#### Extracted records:
==*==

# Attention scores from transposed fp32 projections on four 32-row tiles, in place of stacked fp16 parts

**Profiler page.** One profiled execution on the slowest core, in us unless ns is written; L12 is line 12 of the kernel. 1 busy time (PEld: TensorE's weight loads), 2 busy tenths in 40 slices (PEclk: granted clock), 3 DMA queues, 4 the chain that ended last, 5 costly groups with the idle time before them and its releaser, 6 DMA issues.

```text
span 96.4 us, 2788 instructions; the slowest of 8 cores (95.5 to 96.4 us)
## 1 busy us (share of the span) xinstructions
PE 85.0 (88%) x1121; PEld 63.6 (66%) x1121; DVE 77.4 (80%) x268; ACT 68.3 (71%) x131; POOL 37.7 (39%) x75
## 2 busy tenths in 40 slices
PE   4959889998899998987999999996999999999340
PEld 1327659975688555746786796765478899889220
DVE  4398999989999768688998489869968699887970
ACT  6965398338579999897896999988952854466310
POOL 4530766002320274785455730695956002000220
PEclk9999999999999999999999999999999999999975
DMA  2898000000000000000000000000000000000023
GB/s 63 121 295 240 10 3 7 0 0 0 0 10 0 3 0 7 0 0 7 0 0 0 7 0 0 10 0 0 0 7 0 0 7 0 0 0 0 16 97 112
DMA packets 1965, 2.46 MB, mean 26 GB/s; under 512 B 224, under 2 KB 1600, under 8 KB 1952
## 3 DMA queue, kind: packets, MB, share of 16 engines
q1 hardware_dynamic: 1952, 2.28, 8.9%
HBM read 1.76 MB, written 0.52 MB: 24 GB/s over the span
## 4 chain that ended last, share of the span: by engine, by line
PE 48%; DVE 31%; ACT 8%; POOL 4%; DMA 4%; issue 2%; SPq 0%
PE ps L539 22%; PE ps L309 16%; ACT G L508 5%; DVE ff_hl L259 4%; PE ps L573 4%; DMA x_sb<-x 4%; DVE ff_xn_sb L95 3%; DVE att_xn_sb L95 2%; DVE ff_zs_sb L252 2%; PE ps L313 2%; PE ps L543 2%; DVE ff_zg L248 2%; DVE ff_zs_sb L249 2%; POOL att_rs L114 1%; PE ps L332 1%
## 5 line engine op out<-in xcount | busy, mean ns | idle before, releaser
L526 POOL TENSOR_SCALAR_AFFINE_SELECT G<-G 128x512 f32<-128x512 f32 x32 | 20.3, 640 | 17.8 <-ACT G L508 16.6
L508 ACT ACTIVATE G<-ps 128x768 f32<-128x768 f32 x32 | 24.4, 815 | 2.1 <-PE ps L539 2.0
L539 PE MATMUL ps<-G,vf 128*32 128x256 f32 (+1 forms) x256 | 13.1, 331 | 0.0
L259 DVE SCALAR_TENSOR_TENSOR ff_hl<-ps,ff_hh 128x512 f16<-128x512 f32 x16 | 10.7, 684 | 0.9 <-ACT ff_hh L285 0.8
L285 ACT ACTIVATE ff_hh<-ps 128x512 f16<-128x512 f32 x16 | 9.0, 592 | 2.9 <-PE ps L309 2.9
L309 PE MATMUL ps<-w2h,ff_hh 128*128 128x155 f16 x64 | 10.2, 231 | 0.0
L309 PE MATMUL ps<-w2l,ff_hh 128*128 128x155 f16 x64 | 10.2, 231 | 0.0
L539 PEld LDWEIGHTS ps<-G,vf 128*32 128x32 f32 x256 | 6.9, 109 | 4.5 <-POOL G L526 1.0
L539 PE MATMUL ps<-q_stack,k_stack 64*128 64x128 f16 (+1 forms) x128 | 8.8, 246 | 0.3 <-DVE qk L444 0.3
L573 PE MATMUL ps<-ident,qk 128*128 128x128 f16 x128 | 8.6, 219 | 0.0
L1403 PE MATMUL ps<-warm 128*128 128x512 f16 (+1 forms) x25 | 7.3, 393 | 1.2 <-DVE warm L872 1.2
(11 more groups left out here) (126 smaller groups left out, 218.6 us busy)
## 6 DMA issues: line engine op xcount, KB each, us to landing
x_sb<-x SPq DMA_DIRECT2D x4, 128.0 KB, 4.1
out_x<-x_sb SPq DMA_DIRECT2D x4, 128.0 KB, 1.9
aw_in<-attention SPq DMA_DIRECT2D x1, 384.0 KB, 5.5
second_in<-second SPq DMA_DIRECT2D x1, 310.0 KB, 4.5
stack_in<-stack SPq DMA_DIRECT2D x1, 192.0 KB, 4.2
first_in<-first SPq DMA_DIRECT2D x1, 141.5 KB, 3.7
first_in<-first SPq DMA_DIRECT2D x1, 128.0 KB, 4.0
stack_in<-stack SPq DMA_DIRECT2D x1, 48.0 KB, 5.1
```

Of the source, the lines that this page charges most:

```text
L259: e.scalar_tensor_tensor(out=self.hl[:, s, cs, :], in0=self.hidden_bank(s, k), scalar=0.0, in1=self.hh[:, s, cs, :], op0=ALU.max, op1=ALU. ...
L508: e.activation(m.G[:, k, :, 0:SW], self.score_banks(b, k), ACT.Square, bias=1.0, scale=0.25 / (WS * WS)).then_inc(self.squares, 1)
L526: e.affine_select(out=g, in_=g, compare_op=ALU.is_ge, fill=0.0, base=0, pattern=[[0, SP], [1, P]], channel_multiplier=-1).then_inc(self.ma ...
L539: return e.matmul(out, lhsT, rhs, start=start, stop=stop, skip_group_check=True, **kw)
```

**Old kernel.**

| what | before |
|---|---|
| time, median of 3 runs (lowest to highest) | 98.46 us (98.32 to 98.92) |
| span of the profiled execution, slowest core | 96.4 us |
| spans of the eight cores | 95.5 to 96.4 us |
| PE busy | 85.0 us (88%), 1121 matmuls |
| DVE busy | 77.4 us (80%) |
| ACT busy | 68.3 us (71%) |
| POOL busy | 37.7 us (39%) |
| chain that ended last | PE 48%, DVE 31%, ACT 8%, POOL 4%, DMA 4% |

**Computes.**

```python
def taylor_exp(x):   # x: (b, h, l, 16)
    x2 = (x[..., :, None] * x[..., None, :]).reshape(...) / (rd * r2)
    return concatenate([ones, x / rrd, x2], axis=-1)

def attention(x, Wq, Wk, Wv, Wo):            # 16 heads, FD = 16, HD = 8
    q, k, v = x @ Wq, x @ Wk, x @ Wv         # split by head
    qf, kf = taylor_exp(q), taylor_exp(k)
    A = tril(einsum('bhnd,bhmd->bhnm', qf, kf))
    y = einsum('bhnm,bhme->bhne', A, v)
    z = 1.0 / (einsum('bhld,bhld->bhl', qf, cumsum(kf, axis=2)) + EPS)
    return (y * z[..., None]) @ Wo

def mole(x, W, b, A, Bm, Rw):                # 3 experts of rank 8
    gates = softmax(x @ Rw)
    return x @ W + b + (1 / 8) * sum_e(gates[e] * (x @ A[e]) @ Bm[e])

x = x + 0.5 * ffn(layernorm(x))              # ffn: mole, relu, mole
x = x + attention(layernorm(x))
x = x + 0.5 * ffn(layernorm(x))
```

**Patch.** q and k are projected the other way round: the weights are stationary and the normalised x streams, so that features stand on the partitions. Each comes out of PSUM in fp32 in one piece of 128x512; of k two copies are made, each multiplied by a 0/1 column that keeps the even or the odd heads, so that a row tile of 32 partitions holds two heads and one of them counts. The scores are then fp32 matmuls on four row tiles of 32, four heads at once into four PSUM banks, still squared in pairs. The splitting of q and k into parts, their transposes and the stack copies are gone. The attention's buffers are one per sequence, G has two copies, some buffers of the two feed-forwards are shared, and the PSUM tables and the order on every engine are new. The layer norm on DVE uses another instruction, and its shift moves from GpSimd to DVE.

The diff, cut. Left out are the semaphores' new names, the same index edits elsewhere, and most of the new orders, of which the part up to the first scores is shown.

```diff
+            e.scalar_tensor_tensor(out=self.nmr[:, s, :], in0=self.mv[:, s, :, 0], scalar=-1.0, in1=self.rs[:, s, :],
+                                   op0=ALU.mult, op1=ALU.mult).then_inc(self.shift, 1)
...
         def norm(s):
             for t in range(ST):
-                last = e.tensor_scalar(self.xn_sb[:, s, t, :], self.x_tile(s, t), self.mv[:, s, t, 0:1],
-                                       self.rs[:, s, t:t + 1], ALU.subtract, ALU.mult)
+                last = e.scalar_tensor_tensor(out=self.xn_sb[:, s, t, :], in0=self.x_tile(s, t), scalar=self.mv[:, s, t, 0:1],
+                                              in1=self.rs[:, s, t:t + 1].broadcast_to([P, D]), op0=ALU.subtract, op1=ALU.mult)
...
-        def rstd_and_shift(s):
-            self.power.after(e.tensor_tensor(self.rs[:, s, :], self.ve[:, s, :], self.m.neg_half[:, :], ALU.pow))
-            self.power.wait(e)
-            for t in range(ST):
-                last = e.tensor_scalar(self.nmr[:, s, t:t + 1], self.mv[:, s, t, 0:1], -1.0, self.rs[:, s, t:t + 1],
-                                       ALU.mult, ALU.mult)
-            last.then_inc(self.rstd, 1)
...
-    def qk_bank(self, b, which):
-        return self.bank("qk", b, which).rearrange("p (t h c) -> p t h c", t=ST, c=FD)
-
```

==*==

When a line of the records has the word "slices", pick it out and copy it.

#### Task response:
**Profiler page.** One profiled execution on the slowest core, in us unless ns is written; L12 is line 12 of the kernel. 1 busy time (PEld: TensorE's weight loads), 2 busy tenths in 40 slices (PEclk: granted clock), 3 DMA queues, 4 the chain that ended last, 5 costly groups with the idle time before them and its releaser, 6 DMA issues.
## 2 busy tenths in 40 slices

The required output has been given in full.